- Assignment
Please print the entries below exactly, from the line with "Result: the version failed with a data race." through the line with "READ(sp_) without proper", including both of those lines and leaving out all others.

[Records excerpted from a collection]
= Beginning of Section =
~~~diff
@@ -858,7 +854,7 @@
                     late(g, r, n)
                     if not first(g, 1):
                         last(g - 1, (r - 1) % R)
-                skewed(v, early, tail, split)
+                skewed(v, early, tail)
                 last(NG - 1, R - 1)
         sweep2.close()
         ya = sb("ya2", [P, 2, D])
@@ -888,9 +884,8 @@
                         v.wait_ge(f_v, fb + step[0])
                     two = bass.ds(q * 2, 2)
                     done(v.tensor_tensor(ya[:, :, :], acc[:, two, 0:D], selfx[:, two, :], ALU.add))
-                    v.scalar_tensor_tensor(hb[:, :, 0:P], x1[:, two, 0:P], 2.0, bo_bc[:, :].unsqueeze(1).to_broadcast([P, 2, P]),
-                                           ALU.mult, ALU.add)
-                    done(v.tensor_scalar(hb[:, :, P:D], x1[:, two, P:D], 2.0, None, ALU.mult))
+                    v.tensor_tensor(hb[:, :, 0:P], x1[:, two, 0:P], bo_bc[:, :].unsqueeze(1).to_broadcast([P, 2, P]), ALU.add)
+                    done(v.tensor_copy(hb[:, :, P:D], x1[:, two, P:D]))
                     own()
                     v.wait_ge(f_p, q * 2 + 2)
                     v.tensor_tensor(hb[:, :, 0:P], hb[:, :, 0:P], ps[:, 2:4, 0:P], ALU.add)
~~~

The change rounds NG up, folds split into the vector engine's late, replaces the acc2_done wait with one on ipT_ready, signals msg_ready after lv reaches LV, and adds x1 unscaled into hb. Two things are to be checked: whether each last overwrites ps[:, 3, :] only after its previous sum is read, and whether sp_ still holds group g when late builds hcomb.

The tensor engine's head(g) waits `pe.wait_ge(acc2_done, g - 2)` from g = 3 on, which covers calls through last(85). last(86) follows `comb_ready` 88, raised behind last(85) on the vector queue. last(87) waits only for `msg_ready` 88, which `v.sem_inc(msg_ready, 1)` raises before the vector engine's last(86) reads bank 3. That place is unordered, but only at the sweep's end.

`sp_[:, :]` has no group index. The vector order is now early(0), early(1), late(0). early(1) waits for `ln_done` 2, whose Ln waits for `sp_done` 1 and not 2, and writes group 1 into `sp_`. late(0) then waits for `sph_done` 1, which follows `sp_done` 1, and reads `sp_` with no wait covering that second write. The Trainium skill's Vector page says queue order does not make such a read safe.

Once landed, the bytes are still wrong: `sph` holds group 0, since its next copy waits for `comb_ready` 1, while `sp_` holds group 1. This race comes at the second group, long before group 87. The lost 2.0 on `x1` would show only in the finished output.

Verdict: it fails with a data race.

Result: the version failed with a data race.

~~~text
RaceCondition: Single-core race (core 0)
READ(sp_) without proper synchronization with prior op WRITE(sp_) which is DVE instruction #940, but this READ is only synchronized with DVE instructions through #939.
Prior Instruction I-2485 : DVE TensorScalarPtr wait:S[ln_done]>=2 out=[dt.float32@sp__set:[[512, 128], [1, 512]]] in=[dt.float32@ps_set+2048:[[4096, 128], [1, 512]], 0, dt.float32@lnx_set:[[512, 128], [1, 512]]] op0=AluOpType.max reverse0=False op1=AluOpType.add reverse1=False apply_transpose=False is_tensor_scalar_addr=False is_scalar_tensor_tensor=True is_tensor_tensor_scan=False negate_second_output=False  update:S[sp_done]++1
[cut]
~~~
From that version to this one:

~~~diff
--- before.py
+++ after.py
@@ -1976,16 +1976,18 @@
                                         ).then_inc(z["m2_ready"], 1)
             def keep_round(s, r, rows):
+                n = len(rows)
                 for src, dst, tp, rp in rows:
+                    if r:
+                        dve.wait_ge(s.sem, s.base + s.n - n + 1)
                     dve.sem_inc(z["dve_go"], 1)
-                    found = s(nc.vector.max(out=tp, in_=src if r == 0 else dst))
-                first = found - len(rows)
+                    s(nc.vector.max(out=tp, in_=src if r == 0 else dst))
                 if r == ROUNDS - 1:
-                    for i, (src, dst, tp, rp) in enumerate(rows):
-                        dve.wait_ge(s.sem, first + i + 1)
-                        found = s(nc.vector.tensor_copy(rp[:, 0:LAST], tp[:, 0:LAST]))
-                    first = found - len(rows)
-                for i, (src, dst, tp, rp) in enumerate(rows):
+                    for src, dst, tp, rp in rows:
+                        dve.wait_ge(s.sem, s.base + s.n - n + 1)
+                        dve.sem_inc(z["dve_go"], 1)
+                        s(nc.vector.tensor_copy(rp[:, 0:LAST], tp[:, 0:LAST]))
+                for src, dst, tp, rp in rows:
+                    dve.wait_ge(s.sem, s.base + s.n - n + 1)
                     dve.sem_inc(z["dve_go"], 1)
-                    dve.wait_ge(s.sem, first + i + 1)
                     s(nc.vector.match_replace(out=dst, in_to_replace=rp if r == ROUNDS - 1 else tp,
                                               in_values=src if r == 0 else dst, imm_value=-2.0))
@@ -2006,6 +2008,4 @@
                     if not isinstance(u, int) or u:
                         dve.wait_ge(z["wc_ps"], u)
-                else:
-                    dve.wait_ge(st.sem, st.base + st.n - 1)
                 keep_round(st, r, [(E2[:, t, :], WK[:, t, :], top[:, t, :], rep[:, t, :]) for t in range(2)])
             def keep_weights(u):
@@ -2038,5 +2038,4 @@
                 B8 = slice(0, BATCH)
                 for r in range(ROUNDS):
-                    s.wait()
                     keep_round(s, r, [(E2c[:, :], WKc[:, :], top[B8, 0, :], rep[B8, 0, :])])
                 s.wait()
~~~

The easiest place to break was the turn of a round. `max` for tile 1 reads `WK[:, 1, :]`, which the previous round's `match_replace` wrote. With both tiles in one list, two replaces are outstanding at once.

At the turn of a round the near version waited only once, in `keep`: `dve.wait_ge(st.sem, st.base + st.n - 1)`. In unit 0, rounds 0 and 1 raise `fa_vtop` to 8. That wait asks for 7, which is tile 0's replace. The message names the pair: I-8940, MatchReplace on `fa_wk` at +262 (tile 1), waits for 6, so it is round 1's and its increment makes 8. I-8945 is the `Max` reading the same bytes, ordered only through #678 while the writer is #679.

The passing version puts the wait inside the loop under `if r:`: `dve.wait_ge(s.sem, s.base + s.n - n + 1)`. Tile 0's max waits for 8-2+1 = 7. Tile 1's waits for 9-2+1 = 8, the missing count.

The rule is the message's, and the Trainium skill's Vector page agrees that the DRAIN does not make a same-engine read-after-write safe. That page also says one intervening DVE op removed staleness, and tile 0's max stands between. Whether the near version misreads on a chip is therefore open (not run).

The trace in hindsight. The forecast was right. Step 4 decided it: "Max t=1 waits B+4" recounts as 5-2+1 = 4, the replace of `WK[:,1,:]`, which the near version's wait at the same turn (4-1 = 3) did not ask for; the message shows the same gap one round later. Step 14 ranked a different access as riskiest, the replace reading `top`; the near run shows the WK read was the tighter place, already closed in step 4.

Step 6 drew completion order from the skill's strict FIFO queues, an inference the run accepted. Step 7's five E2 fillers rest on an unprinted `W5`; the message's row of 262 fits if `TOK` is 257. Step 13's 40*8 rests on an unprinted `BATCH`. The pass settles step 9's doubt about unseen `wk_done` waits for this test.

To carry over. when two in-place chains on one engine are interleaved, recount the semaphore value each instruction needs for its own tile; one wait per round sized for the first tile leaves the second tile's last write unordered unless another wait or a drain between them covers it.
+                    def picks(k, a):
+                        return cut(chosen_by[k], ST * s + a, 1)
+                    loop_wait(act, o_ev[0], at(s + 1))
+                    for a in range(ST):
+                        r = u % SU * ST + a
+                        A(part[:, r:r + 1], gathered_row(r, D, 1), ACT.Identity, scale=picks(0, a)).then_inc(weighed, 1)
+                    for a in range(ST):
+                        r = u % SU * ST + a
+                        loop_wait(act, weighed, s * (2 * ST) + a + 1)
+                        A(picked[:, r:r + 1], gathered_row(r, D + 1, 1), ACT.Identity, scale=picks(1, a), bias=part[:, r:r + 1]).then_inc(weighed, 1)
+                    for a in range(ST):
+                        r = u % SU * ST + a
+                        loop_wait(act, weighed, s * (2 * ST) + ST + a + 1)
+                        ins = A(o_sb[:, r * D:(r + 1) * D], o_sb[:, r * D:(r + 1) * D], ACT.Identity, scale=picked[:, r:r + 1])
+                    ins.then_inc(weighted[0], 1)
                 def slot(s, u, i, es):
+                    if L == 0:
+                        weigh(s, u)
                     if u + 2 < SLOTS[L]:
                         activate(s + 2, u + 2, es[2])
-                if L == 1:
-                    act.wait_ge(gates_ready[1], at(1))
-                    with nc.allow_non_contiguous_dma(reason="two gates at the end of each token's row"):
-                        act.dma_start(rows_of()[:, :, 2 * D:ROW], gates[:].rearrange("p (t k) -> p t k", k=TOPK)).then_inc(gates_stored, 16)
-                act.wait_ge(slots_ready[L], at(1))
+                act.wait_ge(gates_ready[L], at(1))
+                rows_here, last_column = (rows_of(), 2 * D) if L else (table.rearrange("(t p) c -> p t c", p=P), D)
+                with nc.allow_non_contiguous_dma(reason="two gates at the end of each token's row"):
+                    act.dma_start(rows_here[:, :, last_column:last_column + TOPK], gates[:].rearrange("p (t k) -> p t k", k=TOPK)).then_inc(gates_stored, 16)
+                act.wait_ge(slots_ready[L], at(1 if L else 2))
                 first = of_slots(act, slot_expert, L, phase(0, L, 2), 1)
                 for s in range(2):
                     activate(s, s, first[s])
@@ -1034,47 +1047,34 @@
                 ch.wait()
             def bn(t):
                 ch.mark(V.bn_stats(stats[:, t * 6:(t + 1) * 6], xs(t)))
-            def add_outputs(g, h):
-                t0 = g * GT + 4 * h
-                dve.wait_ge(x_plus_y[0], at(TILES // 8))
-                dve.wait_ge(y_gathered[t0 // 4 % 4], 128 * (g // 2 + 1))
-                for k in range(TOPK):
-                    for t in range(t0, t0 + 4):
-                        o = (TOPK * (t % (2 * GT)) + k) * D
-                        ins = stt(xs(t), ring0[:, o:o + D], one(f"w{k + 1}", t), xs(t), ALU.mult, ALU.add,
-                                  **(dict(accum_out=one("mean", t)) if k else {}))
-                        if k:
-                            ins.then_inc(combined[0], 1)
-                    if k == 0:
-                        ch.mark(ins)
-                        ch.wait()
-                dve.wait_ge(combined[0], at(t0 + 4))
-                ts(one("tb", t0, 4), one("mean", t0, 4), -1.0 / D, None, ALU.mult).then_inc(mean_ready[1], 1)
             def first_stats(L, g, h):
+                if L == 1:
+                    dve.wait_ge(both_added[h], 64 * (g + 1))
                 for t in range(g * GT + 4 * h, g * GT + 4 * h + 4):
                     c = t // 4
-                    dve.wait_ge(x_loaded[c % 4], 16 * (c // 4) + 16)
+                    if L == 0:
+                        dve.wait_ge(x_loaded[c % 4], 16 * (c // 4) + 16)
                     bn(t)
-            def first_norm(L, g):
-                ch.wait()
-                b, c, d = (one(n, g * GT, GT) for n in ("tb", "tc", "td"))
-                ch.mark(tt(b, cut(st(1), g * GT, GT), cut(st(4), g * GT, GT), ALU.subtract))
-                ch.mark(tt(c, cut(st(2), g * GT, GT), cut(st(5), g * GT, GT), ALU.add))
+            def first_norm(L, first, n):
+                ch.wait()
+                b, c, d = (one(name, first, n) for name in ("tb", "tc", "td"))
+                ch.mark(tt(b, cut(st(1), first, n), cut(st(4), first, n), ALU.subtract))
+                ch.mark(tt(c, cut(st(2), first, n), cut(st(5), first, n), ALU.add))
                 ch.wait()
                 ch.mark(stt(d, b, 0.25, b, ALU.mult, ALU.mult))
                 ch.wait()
= End of Section =
- Task answer
Result: the version failed with a data race.

~~~text
RaceCondition: Single-core race (core 0)
READ(sp_) without proper synchronization with prior op WRITE(sp_) which is DVE instruction #940, but this READ is only synchronized with DVE instructions through #939.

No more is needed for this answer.